June 17th, 2005 at 2:07 pm reply
Right. I guess it’s technically called “sprawl”, with Atlanta being one of the worst examples (Emory magazine, February 2005). The other disadvantage of the separation is that there is virtually no activity around residential areas, leading to a potential safety problem. The biggest problem is that, if anything, it increases people’s dependence on cars even more, because unlike NYC for example, nobody can walk down a few blocks to get to commercial stores (every possible commodity in the case of NYC).
June 17th, 2005 at 11:15 pm reply
I live in a steadily worsening community of sprawl known as the Research Triangle of North Carolina, although my actual domicile is in the urban core of Durham. Right now the developers have the upper hand and they pretty much dictate the rules. For an impassioned brief against suburbanization and the laws and zoning codes that encourage it, read the work of James Howard Kunstler (Geography of Nowhere; Home from Nowhere). He, too, points out that the places people choose to visit for their charm (Savannah, Boston, San Francisco, New Orleans, and all the cities of Europe) are exactly the communities that are unthinkable under today’s patterns of outward sprawl.
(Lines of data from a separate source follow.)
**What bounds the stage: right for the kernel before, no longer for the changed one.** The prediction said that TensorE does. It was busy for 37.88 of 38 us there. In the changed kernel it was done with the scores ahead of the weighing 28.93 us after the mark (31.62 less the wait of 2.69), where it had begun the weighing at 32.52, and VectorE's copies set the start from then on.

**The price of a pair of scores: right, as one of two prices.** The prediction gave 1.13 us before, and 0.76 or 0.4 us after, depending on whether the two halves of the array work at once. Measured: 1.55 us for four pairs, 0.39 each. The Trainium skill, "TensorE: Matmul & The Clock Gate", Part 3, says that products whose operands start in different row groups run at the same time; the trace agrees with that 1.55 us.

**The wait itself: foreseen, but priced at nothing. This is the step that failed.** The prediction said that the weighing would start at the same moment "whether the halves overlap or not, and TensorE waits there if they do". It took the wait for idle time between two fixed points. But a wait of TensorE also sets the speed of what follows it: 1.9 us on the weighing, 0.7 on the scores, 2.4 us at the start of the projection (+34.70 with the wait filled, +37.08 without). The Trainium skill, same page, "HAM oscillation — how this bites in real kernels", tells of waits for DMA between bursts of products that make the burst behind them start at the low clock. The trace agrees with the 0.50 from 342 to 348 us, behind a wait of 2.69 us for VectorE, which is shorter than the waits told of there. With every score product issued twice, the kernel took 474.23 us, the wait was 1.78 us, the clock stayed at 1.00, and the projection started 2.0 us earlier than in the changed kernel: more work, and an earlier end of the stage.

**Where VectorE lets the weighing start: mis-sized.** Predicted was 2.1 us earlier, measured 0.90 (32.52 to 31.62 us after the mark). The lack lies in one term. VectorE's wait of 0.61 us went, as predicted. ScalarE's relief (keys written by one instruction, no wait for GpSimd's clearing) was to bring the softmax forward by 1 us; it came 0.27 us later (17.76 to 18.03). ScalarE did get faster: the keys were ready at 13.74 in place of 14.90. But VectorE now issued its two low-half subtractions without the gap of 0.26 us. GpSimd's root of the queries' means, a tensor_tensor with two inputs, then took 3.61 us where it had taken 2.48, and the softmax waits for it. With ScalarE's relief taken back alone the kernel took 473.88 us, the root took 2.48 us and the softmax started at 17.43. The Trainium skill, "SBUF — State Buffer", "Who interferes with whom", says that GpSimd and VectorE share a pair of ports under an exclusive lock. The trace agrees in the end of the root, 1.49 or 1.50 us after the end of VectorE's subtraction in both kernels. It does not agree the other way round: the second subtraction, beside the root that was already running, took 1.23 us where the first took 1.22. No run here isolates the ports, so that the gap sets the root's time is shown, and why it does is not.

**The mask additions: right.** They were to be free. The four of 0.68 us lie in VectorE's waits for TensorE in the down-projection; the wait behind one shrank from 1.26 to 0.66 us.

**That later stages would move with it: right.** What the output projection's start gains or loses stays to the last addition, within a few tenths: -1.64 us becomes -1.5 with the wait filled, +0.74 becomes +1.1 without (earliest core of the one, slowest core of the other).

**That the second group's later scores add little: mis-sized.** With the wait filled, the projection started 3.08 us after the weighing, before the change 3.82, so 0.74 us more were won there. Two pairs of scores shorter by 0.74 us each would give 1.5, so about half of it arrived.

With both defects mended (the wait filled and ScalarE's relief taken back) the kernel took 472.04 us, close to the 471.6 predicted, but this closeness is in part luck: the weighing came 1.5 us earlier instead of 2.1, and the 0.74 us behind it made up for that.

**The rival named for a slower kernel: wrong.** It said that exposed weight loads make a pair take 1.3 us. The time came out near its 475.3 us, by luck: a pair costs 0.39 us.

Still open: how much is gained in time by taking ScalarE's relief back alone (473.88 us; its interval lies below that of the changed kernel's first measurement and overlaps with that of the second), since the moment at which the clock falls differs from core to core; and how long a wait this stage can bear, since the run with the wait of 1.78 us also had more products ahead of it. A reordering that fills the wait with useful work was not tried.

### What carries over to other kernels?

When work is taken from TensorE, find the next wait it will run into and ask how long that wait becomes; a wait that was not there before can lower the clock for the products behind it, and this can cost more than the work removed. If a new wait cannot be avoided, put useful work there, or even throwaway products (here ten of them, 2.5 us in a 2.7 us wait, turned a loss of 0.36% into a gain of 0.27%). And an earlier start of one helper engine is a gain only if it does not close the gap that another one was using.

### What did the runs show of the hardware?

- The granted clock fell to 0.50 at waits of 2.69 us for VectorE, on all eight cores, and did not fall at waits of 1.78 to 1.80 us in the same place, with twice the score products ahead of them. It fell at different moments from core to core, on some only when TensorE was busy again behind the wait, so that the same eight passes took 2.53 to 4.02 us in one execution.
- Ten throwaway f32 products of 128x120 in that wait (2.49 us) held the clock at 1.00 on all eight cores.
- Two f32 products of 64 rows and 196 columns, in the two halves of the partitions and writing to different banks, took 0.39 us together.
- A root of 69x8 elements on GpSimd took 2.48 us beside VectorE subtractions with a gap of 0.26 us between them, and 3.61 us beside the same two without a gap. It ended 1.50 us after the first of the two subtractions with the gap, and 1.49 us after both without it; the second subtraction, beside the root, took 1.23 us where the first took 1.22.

What’s missing in many of these discussions is how the social aspirations of middle class people feed this trend. Many middle-income people are willing to accept a 45 minute commute in exchange for a cheap 5,000 sq. ft. McMansion.
June 18th, 2005 at 10:23 am reply
Zoning is the elephant in the room. We make it ILLEGAL to produce anything but sterility. And then we point fingers at everything but the zoning laws. Then the ‘new urbanists’ attempt to simulate organic growth through - you guessed it- more laws. Very risible. Here’s an insane idea for you - let’s remove zoning restrictions (or most of them) in swaths of suburbia and see what evolves over the next decade. Could be very interesting.
June 18th, 2005 at 11:27 am reply
As Bert Wiener correctly points out, zoning is one of the major issues. Right now, it is illegal in most cities to build structures like the pre-WWII buildings that many people find ennobling and charming.
An interesting celebration of the unplanned city is the London travelogue Fat City, by Jonathan Raban.
Also, the suburban sprawl pattern of development is heavily subsidized by local, state, and federal governments through FHA loan guarantees and interstate highway construction.
If zoning laws were lifted and the subsidies were ended, a very different (likely more mixed-use, integrated, human scale, and higher density) development pattern would result.
Although I am a conservative, I could not commend more highly the work of James Howard Kunstler, despite my ideological differences. He just released a new book, The Long Emergency, which is his vision of what will happen to the US as oil production moves past its peak. His writing is funny, clear, and compelling.
July 18th, 2005 at 5:56 pm reply
Being an architect and urban designer myself, i would like to throw some light on the discussion.
New Urbanism, is something of an ideal, and frankly very good in theory, but very impractical. There are a lot of proponents of the theory and u will see a lot of new towns especially in US based on New Urbanism, but they dont really succeed. Society is not utopian. Therefore its practically impossible to build factories near where you live so you can walk to work.
Recent studies show that suburbs consume nearly as much energy as cities while supporting fewer people. Also the destruction to nature, ecology, topography etc by this concrete sprawl is devastating.
Ever wondered why New Jersey gives out flood warnings at the slightest downpour ?? Its because there is so much paved area…roads, parking lots et al, that water cannot runn and be absorbed in the ground as it is supposed to be. And the economies of scale do not allow for elaborate stormwater drainage systems to be laid out.
I am not saying that we should abandon suburbs and make our cities bigger. But Suburbs and New Urbanim is not the solution.